-- YOUR TASK --
Report every line below that has the string "channels" in it.

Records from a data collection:

........

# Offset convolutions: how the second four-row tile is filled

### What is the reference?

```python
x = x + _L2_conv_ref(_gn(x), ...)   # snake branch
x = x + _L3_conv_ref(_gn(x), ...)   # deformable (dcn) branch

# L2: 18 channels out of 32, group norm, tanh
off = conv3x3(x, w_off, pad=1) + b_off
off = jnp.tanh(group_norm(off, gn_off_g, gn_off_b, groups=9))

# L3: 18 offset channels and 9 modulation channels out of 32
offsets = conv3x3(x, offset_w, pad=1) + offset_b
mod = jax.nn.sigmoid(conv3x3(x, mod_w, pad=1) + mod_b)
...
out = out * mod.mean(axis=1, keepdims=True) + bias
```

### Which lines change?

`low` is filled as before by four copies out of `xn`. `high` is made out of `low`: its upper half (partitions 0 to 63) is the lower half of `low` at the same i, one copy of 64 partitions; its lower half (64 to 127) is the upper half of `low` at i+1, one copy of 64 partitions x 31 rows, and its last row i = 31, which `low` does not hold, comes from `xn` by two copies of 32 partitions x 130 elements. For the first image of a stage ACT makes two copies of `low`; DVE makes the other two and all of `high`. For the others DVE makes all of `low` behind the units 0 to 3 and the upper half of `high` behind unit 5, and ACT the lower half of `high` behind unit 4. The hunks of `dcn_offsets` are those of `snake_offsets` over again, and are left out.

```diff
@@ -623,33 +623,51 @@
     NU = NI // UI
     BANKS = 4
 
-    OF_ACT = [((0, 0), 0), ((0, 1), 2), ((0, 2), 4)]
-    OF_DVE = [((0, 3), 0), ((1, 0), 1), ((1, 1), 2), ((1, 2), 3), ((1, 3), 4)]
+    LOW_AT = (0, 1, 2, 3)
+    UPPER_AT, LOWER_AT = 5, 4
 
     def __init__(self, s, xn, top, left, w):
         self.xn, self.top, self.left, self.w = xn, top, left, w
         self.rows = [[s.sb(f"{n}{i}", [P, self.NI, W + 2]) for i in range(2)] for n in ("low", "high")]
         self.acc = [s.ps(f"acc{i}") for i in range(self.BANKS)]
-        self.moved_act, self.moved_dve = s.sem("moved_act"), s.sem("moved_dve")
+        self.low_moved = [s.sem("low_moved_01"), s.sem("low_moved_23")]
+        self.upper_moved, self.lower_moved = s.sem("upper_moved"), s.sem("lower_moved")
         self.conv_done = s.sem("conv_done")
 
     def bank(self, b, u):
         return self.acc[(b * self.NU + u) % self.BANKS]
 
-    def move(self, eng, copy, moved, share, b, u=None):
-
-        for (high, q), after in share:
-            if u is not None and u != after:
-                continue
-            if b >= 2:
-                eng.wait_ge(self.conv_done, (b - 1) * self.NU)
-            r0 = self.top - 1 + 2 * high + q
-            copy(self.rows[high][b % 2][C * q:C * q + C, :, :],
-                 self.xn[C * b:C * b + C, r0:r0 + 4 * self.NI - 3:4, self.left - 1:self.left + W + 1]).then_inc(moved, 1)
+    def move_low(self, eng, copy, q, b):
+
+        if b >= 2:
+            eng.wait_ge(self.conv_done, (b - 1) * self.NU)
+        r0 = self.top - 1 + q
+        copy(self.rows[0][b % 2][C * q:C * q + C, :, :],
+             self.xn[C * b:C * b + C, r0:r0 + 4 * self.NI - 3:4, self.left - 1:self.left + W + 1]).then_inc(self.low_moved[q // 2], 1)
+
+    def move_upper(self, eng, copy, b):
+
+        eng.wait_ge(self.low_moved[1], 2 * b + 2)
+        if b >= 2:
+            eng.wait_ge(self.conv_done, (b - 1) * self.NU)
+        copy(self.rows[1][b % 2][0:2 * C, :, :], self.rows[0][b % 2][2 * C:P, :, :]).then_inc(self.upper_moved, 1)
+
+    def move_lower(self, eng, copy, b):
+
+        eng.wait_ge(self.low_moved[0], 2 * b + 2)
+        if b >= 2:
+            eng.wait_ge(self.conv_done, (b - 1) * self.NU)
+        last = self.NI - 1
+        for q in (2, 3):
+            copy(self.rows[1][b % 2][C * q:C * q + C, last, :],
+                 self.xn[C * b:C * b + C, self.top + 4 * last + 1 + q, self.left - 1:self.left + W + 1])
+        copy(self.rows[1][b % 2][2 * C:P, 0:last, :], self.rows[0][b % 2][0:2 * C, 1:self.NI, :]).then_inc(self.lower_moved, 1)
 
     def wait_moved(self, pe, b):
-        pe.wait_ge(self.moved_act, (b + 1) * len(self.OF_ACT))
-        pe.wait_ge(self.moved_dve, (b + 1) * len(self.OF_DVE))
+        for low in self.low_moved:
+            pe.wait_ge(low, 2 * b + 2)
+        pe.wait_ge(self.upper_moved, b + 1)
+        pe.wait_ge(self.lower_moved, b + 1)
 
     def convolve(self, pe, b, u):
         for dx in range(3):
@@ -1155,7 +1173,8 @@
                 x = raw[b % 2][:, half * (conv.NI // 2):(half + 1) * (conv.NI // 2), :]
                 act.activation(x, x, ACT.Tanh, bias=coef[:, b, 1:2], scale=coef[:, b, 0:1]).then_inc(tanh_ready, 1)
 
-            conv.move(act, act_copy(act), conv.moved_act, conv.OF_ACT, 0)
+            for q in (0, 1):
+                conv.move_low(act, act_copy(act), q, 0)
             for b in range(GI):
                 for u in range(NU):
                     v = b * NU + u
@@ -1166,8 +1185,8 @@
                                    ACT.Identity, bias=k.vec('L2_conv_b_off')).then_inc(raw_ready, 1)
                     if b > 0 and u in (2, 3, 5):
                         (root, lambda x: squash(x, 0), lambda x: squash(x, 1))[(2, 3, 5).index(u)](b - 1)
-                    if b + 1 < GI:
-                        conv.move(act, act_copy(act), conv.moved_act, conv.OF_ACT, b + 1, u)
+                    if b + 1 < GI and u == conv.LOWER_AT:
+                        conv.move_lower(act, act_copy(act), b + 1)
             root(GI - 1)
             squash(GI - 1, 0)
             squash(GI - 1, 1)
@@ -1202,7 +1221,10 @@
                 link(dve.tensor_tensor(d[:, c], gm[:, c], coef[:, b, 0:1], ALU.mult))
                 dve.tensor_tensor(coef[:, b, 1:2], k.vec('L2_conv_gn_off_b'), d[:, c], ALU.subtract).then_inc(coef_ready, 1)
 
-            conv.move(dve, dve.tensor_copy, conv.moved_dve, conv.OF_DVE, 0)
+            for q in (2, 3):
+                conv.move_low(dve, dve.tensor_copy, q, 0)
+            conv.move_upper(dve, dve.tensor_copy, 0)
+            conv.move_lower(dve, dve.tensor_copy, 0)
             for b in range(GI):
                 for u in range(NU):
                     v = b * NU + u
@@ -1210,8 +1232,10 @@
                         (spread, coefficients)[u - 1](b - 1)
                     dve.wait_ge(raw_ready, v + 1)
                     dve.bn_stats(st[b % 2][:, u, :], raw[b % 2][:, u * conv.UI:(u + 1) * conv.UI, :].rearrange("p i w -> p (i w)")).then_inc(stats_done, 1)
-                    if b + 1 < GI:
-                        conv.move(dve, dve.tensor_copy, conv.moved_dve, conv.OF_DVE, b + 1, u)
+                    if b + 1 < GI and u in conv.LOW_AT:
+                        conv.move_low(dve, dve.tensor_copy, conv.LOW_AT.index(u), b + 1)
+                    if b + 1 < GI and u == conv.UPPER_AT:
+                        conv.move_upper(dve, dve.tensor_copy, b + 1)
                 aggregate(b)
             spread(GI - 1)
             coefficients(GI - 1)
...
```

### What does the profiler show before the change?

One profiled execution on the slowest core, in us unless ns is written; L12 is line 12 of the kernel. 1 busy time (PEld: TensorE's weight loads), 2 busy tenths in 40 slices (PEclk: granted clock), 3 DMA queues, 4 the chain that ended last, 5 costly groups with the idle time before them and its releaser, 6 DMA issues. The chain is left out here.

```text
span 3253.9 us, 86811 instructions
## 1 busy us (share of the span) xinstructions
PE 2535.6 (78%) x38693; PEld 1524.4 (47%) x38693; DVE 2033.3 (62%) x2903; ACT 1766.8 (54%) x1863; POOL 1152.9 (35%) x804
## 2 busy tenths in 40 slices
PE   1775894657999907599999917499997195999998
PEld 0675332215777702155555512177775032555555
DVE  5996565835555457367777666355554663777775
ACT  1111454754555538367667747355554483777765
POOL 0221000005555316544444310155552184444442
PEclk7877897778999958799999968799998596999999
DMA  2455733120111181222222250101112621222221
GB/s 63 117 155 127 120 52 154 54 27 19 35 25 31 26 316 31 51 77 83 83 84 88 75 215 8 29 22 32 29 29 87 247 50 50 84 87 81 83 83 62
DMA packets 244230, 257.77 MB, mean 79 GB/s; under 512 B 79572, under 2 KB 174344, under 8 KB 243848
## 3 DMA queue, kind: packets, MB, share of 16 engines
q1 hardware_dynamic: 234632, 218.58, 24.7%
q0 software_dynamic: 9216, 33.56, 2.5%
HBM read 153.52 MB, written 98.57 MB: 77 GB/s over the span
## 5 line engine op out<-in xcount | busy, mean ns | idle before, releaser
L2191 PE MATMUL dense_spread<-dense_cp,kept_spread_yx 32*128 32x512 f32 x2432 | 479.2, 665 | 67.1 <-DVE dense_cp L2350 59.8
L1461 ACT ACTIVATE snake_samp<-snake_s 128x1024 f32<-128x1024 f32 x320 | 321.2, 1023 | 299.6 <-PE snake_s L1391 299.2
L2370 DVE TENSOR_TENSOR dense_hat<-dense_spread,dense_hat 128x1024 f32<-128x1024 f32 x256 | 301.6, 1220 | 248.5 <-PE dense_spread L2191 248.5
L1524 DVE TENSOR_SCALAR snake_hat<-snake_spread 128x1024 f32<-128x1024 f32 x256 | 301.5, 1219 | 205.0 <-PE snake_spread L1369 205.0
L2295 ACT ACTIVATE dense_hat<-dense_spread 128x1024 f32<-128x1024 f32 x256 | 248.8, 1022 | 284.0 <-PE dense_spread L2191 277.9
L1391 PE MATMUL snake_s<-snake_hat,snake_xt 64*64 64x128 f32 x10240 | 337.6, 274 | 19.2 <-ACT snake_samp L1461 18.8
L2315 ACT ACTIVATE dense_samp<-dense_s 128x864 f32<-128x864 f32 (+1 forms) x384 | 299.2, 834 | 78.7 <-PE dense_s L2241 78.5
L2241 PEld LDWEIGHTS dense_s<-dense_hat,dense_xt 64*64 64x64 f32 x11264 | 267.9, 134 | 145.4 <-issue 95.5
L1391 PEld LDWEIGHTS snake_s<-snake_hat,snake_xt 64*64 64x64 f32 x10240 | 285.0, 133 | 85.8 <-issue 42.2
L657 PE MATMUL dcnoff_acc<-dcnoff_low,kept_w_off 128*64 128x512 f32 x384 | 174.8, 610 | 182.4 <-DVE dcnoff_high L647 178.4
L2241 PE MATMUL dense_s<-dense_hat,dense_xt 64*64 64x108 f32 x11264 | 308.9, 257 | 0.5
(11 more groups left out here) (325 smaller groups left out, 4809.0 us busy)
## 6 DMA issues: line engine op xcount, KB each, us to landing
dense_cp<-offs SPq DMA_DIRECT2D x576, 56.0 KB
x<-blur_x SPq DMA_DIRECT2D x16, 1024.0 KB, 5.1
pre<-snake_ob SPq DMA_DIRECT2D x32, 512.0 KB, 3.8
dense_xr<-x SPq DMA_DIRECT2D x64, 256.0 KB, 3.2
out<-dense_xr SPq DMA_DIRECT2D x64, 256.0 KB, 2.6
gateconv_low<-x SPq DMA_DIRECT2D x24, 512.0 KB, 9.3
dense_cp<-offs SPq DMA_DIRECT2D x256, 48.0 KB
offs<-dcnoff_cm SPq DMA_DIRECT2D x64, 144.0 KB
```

........

-- ANSWER TO THIS PROBLEM --
# L2: 18 channels out of 32, group norm, tanh
# L3: 18 offset channels and 9 modulation channels out of 32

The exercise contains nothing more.